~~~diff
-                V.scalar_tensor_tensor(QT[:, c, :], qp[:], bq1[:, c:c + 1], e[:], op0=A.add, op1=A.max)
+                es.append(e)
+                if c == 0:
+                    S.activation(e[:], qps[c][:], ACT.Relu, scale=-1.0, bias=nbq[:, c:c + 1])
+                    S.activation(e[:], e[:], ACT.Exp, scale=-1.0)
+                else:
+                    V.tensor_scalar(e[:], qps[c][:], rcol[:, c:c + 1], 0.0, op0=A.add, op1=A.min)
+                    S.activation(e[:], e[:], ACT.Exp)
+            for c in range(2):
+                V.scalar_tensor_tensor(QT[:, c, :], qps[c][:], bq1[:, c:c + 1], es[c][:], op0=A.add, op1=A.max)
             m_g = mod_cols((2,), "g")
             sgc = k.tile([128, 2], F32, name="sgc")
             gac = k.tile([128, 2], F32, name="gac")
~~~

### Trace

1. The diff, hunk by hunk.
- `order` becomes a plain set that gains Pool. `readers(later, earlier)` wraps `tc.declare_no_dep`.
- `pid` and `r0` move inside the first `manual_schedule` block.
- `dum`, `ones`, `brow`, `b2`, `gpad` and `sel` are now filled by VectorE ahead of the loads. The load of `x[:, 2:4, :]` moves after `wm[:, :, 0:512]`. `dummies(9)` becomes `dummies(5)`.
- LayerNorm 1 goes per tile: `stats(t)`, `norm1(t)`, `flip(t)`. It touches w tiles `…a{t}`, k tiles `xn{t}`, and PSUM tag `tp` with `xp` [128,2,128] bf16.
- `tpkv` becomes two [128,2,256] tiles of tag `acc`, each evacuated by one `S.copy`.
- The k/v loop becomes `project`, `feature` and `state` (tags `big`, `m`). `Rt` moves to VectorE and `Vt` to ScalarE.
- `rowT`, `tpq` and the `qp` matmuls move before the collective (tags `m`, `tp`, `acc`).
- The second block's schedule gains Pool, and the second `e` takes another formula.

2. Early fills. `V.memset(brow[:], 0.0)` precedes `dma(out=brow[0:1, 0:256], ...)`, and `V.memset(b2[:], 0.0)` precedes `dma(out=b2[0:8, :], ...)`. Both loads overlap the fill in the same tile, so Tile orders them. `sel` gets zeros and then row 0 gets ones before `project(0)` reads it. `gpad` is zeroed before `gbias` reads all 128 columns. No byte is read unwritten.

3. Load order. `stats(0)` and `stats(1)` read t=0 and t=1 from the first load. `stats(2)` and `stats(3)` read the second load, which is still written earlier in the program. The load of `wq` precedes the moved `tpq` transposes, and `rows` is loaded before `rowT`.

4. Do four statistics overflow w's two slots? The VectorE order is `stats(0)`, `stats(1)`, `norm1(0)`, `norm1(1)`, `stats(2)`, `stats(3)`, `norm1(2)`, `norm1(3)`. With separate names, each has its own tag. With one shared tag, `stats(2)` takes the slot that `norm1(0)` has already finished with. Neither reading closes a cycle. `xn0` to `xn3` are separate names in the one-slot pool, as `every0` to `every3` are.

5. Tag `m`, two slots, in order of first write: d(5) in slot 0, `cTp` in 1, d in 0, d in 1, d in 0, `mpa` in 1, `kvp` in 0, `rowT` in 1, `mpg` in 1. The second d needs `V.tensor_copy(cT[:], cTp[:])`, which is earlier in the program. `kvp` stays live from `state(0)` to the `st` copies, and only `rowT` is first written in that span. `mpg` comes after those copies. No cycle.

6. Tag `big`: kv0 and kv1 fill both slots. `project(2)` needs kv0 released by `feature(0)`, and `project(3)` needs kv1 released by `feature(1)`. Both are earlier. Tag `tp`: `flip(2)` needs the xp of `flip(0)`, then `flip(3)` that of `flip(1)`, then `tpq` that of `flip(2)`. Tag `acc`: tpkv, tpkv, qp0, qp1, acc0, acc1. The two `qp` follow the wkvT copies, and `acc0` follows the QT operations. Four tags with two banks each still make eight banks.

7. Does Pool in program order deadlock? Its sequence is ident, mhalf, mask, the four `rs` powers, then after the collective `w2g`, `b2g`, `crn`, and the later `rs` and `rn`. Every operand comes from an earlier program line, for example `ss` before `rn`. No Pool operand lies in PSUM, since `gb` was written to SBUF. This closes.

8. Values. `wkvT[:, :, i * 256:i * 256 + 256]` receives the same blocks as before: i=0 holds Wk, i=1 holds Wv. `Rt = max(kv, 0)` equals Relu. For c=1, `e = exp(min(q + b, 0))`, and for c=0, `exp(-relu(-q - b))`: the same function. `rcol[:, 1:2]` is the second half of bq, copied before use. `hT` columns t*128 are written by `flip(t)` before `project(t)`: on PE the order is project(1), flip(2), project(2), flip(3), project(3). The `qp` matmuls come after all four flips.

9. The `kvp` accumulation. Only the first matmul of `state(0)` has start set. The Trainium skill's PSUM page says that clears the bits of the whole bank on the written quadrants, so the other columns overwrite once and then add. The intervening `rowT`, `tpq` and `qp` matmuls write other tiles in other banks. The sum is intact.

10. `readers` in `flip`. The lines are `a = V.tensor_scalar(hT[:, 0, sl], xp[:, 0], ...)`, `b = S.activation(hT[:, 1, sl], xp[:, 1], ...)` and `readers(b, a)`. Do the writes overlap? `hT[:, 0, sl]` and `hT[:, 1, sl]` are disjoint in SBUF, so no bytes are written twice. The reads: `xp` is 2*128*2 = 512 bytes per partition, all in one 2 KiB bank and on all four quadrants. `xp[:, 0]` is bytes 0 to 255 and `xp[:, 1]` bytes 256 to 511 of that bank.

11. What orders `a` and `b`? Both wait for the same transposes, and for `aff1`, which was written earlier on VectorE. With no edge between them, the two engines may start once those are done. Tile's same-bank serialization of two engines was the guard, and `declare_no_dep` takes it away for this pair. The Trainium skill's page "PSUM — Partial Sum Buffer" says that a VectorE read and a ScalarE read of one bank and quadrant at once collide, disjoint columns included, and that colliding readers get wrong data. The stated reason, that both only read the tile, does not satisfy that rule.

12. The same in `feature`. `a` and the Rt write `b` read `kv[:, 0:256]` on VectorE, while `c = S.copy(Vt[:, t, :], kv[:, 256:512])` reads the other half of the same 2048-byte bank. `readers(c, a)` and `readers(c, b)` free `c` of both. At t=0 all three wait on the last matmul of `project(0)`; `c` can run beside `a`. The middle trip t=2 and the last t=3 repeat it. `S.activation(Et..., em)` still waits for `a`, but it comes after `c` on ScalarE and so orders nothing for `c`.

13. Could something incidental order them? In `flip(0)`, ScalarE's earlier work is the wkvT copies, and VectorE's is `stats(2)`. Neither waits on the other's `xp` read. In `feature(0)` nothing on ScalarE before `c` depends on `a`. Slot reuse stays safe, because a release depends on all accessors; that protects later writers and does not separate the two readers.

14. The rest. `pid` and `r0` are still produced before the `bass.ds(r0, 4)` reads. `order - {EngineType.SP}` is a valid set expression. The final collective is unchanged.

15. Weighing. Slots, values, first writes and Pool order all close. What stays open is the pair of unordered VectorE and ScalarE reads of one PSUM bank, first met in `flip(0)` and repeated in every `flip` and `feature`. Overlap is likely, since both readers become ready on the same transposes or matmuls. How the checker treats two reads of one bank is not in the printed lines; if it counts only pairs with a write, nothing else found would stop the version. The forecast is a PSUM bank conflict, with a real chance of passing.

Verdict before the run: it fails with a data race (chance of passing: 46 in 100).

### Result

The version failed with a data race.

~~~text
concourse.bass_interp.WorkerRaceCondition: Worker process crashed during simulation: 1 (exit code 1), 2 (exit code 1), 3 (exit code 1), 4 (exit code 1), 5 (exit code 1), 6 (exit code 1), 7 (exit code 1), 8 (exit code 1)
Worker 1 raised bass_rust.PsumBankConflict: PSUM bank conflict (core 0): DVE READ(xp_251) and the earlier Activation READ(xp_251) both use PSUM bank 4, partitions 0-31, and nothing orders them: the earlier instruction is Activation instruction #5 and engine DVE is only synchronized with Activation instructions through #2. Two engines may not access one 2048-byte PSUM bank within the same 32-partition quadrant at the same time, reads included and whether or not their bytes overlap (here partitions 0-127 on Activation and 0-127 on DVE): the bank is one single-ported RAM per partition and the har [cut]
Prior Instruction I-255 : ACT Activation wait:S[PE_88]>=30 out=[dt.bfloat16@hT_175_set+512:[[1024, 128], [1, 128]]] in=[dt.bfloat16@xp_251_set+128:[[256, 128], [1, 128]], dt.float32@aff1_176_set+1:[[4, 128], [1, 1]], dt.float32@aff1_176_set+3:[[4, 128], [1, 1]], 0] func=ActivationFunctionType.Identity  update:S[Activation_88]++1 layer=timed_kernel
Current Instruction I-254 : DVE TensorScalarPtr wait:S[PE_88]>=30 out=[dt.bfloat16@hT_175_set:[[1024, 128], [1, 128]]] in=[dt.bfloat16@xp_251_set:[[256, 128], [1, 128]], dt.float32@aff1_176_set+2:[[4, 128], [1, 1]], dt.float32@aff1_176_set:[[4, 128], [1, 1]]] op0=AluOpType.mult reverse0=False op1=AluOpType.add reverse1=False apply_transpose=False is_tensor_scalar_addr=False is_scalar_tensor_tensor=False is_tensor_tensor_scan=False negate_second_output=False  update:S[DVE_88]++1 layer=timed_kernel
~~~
::::::::
◆ TRY IT
How many lines of the material above have the word "gains" in them? Give only that number.

◆ THE COMPLETED TASK
2